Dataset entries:
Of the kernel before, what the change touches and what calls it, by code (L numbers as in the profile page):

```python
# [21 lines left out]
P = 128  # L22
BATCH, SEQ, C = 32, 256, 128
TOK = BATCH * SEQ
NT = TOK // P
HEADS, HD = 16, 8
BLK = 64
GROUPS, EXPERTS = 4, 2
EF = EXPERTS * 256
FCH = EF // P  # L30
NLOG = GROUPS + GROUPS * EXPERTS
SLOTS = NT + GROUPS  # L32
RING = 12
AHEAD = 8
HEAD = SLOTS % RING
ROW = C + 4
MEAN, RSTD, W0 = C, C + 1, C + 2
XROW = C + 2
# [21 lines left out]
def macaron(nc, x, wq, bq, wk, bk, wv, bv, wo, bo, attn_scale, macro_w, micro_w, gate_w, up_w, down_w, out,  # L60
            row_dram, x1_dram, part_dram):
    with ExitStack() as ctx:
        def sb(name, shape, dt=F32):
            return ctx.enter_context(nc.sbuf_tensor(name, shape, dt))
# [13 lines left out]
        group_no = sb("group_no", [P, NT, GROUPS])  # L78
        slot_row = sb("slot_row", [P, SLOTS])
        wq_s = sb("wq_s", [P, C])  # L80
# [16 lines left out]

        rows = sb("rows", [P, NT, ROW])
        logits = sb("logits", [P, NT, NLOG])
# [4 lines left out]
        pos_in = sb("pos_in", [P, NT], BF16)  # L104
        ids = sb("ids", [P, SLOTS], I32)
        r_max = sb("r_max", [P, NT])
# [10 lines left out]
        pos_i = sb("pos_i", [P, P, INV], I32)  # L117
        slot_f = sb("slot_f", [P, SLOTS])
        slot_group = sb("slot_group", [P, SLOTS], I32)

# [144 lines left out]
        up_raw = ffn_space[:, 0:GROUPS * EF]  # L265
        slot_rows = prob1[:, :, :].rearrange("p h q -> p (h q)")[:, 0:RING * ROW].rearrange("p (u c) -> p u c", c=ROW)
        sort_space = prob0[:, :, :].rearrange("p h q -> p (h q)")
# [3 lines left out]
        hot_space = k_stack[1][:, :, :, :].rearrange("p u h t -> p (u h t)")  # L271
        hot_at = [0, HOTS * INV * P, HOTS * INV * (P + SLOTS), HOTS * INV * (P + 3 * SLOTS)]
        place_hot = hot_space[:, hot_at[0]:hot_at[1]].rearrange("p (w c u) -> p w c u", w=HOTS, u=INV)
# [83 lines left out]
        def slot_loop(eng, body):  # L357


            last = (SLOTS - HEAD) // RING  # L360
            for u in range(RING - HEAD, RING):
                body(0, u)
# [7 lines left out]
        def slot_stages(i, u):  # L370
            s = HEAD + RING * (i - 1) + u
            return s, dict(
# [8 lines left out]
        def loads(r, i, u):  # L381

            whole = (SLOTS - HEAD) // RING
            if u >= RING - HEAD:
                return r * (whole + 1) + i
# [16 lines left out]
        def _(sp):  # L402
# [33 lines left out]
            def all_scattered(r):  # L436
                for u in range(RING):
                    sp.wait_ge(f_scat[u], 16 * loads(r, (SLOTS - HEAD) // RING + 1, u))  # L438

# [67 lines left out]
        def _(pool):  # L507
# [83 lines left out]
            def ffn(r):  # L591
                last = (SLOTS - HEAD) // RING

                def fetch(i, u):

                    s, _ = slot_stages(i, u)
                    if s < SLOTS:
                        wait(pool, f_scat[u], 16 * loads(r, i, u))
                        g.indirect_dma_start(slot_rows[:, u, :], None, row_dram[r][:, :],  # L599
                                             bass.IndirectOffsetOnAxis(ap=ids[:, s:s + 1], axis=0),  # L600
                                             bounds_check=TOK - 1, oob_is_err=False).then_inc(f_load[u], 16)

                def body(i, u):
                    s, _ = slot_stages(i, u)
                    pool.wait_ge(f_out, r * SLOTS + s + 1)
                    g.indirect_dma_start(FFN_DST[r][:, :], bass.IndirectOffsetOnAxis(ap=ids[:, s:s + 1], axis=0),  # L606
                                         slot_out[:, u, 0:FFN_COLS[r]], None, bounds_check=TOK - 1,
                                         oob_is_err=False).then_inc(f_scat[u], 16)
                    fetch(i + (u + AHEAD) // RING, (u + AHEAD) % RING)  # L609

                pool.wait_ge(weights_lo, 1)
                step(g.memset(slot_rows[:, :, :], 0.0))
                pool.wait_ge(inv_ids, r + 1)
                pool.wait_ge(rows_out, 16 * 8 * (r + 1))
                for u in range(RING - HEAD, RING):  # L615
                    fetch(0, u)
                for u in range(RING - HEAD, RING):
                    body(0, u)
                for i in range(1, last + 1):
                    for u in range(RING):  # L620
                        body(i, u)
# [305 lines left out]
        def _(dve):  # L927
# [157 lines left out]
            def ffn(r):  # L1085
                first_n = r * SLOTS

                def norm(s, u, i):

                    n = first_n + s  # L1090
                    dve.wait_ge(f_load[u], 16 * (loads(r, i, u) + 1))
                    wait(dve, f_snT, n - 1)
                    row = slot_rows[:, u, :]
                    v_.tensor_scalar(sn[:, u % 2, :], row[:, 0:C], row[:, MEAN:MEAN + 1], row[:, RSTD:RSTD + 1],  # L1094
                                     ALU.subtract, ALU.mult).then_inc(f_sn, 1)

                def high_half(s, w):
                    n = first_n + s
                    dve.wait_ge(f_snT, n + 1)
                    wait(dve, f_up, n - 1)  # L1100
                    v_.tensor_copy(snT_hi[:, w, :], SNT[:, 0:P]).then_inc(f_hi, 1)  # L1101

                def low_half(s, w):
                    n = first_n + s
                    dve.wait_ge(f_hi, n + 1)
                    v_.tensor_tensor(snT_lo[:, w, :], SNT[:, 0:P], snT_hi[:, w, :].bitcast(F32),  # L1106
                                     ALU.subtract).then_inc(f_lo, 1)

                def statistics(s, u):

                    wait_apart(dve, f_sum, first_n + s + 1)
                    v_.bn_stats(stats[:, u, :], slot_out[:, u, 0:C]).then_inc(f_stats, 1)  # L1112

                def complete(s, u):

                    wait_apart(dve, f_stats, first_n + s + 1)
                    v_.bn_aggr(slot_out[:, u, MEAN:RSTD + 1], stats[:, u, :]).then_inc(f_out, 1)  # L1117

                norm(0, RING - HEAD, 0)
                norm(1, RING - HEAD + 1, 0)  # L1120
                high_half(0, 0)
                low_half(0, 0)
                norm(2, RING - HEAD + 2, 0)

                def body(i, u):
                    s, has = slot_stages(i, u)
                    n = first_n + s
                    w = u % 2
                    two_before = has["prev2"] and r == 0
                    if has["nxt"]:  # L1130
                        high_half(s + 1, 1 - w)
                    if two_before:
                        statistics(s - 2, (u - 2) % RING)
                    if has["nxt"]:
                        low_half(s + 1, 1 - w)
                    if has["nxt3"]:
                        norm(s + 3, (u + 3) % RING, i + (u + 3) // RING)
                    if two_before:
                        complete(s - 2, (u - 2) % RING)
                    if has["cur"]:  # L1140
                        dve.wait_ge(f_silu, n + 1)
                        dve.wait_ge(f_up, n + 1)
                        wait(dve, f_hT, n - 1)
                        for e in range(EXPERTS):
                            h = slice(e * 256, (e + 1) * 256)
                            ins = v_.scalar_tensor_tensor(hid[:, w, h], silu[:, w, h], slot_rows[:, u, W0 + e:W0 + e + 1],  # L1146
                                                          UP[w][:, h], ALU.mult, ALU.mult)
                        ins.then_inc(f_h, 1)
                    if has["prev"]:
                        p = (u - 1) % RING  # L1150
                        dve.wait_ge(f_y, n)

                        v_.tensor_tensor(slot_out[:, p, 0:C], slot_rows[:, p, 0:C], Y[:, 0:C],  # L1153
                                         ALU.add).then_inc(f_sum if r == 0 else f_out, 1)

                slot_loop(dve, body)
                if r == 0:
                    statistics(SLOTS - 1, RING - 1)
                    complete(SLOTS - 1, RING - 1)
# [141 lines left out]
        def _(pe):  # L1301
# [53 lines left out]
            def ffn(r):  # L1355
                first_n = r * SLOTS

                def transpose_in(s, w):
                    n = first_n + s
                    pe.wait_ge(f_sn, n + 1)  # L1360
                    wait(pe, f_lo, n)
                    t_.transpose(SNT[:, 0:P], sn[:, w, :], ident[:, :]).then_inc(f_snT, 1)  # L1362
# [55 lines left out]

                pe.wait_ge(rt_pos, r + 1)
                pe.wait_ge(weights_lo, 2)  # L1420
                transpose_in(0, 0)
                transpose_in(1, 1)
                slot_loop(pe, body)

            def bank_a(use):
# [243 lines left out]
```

### WHAT IS BEING ASKED
Lines with the word "body": report how many there are in the entries, as a bare number.

### REPLY
8